France

Marseille : « Les touristes sont évidemment les bienvenus dans les calanques », assure la nouvelle directrice du parc

Elle a pris ses fonctions le 1er septembre dernier, au lendemain d’une saison particulière au sein du parc national des calanques qui, pour la première fois, à instaurer des quotas d’accès pour lutter contre la surfréquentation de certains de ces sites. A la veille d’une nouvelle saison touristique, qui sera sa première, la directrice du parc Gaëlle Berthaud et le chargé de communication du parc Zacharie Bruyas donnent pour 20 Minutes Marseille un premier bilan de la limitation de visiteurs à Sugiton avant de revenir sur les enjeux à venir dans cet espace naturel devenu très attractif.

L’année dernière a été expérimentée l’instauration de quotas pour accéder à une calanque, celle de Sugiton. Quel bilan en faites-vous ?

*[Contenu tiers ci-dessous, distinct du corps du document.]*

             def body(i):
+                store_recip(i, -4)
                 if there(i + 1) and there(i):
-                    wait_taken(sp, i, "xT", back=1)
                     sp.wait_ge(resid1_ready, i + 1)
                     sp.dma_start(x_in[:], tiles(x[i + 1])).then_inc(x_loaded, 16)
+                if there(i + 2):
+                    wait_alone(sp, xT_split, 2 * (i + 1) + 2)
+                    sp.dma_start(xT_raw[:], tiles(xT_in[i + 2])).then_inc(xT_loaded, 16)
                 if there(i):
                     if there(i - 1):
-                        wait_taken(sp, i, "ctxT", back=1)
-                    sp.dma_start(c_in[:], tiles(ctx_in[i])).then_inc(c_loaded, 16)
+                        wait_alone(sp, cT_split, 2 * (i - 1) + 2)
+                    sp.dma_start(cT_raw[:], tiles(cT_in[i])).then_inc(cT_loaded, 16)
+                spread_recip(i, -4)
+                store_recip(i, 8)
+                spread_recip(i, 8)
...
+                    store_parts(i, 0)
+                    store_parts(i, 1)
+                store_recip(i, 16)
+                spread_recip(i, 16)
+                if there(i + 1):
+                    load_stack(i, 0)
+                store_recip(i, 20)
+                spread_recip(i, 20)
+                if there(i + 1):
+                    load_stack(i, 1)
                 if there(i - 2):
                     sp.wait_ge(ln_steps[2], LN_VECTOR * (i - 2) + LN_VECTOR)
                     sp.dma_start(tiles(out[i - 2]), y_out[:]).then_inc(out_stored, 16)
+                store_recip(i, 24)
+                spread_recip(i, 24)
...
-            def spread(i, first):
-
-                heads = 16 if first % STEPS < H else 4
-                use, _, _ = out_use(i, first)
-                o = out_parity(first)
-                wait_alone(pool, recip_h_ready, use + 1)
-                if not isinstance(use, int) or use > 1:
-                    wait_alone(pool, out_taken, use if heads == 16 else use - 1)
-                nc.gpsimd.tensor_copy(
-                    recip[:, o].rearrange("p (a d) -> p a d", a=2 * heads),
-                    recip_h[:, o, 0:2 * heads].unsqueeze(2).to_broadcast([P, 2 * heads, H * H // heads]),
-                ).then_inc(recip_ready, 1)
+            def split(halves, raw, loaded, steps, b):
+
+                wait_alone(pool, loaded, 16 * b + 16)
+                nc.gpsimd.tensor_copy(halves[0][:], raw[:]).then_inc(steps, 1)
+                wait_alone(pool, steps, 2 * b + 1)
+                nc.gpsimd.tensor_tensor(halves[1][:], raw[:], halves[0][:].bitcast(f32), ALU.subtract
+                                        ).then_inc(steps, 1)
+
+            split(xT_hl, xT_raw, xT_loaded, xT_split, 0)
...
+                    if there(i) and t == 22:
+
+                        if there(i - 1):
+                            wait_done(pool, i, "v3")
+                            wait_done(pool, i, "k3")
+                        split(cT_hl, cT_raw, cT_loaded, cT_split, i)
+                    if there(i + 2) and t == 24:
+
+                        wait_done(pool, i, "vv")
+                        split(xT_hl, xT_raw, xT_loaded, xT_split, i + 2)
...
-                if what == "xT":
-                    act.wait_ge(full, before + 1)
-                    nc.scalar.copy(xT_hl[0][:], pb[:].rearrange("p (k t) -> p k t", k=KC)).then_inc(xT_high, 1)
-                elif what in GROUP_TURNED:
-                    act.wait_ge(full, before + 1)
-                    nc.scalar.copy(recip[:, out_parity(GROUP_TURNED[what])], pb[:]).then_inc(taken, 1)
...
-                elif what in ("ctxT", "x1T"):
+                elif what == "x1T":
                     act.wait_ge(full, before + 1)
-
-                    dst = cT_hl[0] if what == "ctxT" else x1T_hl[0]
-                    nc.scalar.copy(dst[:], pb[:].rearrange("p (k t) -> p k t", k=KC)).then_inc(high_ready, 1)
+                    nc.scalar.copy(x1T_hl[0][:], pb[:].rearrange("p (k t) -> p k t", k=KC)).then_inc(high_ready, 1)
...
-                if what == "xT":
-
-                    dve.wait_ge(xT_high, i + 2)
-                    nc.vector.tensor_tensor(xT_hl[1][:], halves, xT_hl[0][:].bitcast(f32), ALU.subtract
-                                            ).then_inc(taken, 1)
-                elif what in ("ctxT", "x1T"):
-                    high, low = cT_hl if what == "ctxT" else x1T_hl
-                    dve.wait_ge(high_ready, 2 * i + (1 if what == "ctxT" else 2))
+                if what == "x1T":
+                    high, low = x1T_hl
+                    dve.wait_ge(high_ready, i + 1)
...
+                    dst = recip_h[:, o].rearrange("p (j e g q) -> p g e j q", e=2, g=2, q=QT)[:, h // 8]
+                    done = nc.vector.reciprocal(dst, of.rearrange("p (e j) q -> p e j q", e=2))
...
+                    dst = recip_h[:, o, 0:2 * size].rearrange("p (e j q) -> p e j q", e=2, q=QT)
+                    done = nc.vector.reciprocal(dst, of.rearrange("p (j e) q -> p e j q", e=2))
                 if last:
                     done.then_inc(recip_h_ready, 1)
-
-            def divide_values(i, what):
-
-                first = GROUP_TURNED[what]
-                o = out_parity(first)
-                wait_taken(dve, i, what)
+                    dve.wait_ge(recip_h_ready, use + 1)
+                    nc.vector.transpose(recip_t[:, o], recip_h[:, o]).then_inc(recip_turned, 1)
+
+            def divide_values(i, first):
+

Gaëlle Berthaud (G.B) : Sur Sugiton, le bilan qu’on a fait au conseil d’administration dernièrement est très positif, d’abord sur la perception de cette expérimentation. On voit bien que cette mesure a été comprise, et son sens de préservation aussi. Aujourd’hui, le conseil d’administration a décidé de poursuivre l’expérimentation sur cinq ans, parce que l’impact environnemental, ce n’est pas en une saison qu’on arrivera à le voir. On a réussi à voir quelques repousses à certains endroits. Mais très sincèrement, avant qu’il y ait une érosion des sols qui soit arrêtée ou qu’on retrouve des racines qui trouvent un espace normal, il faudra à peu près cinq ans. C’est l’autre échéance qu’on se donne pour regarder les choses.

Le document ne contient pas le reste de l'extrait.